Spectrum uses a feature-branch Git workflow where all new work is developed on isolated branches, tested in simulation first, and merged into main only after passing a code review. This keeps the main branch buildable at all times — a broken main means a broken robot for the whole team.

Feature branch workflow

1

Create a feature branch

Branch off main for every new feature or significant change. Name branches descriptively.
git checkout main
git pull origin main
git checkout -b feature/launcher-velocity-tuning
2

Develop and test in simulation

Write your code and validate it in WPILib simulation before touching hardware. Use AdvantageScope to replay logs and verify behavior. Catch logic errors early — sim is free, robot time is not.
3

Keep your branch up to date

Regularly pull main into your feature branch to avoid large merge conflicts when you eventually open a PR.
# GitHub Desktop: Branch → Update from Main
# CLI:
git pull origin main
# or for a cleaner history:
git pull --rebase origin main
4

Verify the build passes

Before opening a PR, confirm your branch builds cleanly. A non-building branch will break robot code for everyone if merged.
./gradlew clean build
5

Open a pull request and request review

Push your branch and open a PR on GitHub. Request review from a programming lead or the person you collaborated with. Do not merge without approval.
6

Test on hardware (if needed)

After the PR is reviewed and sim testing passes, test on the physical robot only for changes that require real-world feedback (tuning, calibration, sensor verification).

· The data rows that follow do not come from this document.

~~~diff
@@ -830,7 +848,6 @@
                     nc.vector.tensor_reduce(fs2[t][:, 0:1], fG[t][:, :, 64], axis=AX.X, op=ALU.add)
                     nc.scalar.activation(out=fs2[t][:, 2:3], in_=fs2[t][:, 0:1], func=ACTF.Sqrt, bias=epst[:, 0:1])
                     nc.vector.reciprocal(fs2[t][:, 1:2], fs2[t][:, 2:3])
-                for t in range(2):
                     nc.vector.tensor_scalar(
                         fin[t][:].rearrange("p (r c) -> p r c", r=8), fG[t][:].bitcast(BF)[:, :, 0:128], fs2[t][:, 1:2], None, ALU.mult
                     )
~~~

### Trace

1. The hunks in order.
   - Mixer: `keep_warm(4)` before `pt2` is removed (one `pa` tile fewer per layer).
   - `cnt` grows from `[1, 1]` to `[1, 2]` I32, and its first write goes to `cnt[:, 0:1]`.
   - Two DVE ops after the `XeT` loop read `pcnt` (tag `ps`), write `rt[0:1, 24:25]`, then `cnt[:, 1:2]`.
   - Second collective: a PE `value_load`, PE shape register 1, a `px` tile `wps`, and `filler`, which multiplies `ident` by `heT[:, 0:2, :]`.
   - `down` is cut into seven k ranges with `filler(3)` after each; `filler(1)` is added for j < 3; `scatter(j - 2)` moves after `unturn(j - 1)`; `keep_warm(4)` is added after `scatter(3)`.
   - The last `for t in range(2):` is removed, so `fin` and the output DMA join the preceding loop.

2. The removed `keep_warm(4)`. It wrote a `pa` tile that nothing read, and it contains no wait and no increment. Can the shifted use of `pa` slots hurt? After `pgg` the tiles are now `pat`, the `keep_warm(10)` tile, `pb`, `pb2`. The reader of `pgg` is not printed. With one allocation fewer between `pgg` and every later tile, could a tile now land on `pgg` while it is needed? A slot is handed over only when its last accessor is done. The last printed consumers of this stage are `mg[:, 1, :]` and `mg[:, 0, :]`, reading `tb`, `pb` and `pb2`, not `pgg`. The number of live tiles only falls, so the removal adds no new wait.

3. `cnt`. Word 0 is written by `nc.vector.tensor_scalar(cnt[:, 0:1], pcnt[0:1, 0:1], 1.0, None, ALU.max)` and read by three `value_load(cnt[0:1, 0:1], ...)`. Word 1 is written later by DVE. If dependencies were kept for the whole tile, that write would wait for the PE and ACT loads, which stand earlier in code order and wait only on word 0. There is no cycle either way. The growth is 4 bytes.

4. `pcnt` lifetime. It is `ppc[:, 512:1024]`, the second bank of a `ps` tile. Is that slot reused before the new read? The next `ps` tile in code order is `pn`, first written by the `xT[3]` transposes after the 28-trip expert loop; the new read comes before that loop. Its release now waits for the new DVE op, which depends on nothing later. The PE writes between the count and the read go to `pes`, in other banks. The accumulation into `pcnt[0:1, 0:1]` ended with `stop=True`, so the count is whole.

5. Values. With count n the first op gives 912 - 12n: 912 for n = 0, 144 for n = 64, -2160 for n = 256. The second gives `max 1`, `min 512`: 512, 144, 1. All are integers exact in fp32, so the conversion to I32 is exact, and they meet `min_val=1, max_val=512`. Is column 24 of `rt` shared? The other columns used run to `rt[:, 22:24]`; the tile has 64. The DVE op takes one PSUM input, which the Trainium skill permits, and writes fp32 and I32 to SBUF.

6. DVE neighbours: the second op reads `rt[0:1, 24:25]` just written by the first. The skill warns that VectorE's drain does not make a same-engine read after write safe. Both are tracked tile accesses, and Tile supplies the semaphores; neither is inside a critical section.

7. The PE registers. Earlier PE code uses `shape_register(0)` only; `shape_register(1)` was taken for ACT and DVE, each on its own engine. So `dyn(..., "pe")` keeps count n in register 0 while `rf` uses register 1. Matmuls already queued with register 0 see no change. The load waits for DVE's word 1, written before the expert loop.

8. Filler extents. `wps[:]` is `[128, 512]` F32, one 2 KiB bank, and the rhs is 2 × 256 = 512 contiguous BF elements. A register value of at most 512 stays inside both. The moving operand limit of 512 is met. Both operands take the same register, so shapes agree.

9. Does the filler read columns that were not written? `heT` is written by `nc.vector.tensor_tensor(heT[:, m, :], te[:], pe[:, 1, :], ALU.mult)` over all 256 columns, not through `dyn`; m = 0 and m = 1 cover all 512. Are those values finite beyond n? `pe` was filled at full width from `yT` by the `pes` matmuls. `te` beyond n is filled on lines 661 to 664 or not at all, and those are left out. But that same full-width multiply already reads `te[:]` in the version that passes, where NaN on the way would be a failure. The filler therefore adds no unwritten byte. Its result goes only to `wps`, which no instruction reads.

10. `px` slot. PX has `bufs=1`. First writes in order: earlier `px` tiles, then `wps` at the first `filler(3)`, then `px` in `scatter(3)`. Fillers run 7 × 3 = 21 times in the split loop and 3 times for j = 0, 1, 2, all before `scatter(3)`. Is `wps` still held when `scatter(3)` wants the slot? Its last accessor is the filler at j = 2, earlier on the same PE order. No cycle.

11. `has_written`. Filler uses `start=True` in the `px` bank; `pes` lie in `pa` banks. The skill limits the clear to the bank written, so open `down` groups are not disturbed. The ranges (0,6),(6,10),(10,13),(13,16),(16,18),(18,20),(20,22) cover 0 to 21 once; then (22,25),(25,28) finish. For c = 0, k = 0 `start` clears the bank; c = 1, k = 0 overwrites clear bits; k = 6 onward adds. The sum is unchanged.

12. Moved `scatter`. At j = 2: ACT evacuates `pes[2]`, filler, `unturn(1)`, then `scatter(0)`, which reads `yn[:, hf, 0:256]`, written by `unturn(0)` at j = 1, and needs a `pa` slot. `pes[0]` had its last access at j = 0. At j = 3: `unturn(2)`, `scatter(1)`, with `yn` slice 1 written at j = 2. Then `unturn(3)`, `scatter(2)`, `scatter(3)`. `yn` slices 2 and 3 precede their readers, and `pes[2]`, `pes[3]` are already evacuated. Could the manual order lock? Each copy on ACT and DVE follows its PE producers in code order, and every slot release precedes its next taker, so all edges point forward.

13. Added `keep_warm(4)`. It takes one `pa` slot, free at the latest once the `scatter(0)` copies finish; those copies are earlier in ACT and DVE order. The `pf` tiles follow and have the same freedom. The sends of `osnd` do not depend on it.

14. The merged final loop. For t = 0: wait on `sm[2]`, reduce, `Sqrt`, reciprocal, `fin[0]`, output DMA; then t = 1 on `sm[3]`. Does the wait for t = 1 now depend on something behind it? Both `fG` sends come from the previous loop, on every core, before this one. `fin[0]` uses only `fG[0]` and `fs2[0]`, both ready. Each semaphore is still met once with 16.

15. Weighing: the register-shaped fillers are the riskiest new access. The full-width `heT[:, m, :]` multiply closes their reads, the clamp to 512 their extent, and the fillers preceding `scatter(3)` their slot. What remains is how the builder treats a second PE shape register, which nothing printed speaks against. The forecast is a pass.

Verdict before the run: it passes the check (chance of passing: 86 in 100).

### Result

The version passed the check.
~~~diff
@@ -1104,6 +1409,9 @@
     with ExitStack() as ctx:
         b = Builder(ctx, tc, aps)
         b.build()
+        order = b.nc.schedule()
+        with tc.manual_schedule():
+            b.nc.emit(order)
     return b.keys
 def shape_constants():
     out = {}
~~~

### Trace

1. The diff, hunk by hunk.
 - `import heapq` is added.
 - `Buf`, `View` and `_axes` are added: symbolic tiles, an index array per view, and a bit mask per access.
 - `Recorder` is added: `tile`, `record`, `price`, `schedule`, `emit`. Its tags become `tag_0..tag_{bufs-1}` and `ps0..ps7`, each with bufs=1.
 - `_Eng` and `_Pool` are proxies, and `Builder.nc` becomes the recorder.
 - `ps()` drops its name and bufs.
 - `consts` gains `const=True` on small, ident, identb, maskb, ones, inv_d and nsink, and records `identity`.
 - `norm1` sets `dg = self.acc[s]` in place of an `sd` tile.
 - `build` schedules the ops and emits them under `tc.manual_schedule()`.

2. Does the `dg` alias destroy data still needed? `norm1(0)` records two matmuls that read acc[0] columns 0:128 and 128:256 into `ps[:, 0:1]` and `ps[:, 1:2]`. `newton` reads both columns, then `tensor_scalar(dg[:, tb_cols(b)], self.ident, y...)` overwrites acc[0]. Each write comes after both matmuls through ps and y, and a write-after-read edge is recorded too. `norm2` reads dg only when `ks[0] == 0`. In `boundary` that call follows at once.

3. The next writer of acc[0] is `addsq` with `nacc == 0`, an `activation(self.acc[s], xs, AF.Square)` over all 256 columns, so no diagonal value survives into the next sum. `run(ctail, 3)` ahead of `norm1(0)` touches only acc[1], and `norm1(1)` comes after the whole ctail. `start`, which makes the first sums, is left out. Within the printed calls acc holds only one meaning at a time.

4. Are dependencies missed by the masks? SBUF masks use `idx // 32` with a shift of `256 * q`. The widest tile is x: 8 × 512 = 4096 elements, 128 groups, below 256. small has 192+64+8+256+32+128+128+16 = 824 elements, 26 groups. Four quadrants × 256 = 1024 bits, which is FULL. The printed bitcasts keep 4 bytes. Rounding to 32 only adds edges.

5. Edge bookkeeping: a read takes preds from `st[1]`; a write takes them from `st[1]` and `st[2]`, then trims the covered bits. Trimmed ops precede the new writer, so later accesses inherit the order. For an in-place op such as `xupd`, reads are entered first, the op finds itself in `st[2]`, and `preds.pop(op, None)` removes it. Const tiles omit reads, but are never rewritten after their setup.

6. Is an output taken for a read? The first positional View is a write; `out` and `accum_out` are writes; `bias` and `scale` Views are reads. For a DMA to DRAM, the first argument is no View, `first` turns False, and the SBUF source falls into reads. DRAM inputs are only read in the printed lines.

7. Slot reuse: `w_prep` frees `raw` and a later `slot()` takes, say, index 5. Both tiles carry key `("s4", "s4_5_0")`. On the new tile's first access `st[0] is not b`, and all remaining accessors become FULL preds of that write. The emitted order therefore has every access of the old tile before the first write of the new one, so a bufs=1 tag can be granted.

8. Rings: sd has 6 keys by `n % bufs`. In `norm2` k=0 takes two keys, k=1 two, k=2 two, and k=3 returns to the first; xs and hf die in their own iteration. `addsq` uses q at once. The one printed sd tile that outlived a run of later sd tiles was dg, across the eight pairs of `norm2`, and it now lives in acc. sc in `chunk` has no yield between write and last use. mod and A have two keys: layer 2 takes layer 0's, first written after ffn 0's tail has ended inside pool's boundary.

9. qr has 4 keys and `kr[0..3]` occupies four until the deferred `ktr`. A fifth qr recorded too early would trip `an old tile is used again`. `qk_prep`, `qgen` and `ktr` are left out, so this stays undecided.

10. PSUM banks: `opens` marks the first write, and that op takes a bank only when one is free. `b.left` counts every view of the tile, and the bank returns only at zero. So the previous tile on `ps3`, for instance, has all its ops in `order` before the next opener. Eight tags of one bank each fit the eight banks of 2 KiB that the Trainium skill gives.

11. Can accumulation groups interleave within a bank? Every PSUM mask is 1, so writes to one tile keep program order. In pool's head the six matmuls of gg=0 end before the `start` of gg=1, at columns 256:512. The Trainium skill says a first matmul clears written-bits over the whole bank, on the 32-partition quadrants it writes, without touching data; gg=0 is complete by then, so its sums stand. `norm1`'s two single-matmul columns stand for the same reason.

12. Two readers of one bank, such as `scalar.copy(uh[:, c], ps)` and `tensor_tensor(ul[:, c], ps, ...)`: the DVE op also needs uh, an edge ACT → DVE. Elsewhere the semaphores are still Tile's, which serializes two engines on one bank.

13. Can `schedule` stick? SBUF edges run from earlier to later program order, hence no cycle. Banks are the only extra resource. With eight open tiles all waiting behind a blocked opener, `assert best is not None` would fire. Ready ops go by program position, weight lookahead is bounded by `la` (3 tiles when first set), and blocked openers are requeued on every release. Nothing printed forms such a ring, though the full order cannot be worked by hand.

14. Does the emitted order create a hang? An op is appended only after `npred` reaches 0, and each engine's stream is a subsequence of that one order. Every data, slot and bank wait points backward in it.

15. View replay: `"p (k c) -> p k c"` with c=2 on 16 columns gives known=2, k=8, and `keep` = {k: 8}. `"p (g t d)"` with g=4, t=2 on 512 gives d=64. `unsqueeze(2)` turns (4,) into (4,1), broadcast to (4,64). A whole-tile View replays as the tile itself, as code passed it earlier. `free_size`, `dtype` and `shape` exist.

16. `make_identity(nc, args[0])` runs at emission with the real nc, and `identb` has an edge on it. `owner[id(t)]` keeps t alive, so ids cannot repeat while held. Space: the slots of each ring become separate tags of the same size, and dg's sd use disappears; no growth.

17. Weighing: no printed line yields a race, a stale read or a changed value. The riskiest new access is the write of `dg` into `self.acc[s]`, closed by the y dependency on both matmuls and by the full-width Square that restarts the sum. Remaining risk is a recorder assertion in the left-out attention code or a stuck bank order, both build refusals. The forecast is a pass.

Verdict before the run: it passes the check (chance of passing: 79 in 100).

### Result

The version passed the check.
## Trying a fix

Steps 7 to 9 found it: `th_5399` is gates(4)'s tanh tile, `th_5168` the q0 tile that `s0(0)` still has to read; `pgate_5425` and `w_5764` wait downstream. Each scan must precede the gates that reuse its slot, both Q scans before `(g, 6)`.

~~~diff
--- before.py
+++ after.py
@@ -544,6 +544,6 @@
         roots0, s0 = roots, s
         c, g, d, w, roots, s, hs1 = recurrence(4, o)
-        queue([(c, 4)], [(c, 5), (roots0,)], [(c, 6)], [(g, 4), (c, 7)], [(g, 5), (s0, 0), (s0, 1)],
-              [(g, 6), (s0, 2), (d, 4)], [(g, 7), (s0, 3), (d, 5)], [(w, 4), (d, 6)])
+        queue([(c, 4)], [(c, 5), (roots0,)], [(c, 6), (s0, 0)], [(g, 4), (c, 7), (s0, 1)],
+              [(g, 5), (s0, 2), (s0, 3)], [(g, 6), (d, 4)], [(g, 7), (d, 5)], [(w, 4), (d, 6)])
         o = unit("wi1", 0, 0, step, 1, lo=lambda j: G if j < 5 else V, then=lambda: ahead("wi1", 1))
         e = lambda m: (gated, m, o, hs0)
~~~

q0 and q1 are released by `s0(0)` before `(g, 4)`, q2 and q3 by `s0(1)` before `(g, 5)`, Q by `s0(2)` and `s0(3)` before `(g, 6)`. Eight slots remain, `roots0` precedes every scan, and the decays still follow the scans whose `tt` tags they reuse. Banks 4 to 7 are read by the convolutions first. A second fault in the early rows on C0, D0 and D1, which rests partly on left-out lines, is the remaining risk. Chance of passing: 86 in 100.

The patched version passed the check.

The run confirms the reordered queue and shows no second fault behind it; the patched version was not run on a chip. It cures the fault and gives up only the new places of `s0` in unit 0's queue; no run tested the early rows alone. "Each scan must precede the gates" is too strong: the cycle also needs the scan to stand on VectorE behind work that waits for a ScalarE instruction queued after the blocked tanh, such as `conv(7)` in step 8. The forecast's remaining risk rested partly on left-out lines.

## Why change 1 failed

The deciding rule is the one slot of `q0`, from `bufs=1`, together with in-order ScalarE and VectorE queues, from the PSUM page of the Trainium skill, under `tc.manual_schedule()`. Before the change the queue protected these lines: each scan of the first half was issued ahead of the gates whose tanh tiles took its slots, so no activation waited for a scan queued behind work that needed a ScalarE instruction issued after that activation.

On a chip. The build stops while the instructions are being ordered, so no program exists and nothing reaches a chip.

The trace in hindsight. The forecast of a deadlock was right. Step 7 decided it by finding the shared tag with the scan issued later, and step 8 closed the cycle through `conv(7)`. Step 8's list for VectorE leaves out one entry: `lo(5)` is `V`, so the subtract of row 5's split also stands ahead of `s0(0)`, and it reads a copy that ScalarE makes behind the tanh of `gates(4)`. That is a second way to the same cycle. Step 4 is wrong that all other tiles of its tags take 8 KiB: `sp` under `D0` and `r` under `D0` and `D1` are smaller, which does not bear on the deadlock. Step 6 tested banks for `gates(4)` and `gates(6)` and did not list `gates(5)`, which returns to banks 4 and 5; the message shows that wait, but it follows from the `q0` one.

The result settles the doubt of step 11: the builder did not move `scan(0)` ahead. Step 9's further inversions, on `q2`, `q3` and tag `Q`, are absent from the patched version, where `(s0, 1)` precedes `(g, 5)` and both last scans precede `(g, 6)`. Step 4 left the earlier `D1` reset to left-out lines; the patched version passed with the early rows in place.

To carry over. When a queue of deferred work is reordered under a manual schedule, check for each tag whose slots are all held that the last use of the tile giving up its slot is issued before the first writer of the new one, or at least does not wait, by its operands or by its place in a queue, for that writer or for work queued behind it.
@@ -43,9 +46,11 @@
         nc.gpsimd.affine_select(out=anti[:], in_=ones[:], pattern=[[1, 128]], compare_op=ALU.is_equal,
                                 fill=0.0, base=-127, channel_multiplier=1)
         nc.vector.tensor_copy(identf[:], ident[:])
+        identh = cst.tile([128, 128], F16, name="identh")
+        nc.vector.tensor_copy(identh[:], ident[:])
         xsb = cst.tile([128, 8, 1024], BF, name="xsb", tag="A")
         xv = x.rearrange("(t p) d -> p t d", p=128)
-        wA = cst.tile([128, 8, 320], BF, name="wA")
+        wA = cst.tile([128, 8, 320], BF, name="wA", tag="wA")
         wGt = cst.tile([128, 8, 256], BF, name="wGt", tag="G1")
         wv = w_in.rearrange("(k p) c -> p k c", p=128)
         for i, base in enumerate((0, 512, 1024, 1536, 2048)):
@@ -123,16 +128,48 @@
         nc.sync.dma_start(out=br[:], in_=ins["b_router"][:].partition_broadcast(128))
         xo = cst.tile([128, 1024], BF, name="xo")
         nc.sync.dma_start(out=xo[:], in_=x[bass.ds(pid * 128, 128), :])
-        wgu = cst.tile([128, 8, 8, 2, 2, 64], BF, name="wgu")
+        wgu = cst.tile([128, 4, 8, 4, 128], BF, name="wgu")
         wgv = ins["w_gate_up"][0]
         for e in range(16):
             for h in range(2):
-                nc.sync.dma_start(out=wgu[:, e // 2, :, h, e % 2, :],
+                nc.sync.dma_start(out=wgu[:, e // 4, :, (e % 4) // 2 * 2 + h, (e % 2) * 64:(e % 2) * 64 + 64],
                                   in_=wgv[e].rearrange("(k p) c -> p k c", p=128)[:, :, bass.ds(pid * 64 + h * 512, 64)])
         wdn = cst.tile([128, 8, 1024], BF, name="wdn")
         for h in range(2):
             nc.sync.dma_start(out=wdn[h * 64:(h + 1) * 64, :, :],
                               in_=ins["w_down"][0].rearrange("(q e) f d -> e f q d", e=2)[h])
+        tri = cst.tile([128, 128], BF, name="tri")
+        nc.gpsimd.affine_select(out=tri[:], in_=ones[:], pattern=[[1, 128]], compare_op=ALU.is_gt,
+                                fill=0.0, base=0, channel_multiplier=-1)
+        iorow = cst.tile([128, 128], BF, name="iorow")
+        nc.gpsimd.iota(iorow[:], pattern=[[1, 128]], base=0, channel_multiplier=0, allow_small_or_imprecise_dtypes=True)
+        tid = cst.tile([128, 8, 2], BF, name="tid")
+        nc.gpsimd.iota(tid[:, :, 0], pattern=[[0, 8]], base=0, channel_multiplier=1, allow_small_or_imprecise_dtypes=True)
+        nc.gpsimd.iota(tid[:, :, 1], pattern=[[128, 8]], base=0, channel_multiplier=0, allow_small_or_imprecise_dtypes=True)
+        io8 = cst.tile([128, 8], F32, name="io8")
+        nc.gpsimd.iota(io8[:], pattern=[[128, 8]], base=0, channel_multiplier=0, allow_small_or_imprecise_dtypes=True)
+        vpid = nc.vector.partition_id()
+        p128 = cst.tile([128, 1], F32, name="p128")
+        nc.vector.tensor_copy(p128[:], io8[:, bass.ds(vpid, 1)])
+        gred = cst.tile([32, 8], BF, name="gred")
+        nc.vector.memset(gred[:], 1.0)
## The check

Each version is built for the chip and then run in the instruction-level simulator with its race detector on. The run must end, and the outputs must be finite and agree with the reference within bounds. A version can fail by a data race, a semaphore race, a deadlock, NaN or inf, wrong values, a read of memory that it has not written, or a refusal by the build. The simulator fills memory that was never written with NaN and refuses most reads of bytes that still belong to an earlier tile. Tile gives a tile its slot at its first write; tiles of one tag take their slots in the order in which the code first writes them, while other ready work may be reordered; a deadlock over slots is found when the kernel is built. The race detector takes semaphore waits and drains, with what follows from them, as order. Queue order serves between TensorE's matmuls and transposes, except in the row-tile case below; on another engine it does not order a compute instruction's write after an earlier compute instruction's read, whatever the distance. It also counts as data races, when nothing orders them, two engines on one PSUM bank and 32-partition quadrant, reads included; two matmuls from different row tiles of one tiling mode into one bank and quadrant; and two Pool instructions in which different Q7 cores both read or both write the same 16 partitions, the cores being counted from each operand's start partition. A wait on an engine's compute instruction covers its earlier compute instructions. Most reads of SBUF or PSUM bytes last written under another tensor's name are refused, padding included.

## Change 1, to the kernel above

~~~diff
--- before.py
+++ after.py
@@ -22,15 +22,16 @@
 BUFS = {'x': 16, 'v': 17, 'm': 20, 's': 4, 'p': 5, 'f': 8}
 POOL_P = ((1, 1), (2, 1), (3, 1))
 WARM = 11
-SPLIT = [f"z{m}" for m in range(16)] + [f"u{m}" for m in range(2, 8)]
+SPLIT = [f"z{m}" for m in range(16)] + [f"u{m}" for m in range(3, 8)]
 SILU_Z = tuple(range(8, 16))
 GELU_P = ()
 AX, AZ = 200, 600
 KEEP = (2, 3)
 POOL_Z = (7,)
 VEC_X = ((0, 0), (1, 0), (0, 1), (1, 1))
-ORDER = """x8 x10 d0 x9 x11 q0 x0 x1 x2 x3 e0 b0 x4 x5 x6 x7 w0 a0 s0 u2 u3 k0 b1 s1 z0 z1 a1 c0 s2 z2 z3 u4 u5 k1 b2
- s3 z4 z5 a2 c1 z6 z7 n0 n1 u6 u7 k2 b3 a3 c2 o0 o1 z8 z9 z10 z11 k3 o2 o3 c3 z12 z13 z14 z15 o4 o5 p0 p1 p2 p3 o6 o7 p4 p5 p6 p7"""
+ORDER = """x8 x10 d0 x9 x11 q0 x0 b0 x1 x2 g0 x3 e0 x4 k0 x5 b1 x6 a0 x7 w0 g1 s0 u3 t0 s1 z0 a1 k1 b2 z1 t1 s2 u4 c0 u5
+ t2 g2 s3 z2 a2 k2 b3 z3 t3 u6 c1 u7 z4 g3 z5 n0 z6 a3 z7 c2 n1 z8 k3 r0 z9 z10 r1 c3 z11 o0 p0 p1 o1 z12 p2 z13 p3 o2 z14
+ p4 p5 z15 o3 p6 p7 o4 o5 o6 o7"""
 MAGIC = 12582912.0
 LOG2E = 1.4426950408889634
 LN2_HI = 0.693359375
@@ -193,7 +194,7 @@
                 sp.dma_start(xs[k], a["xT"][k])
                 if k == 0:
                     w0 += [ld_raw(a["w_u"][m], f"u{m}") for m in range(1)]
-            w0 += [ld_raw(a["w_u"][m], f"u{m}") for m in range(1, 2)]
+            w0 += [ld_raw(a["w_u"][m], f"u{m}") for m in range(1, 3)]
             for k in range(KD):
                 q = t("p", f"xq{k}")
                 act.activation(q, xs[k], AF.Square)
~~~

Writing good commit messages

Commits are a record of why changes were made, not just what changed. Future-you (and teammates) will read these during debugging.
The first line should be a short summary (under 72 characters) written in the imperative mood.
Good: Add velocity fallback when launcher encoder disconnects
Good: Fix swerve neutral zone trigger boundary coordinates
Bad:  fixed stuff
Bad:  I changed the launcher code to add a new feature
For large refactors or non-obvious decisions, follow the summary with a blank line and a body explaining the rationale.
Refactor Coordinator to use enum dispatch

Previously each state required a long if-else chain. Switching to
enum dispatch makes adding new states O(1) and eliminates the risk
of missing a case. No behavior change.
Detailed commit bodies are most valuable for:
  • Large architectural changes across multiple files
  • Non-obvious tradeoffs or algorithm choices
  • Changes that affect multiple robots or configurations
For minor formatting fixes or one-line changes, a short summary is enough.

Pull request checklist

Before marking a PR ready for review:
  • Branch is up to date with main (git pull origin main)
  • ./gradlew clean build passes with no errors
  • Simulation testing completed for changed behavior
  • No merge conflicts
  • Code follows style conventions
  • New mechanisms or states are documented in code comments
Never merge a PR if CI fails. A non-building main breaks robot code for the entire team and can cost match time at competition.

Resolving merge conflicts

When main has diverged from your branch, Git will flag conflicts. Resolve them file by file:
  • Keep incoming: Accept changes from main (the other person’s version)
  • Keep current: Accept your own changes
  • Merge both: Manually combine both sets of changes
After resolving, run ./gradlew build again to confirm nothing broke during the merge.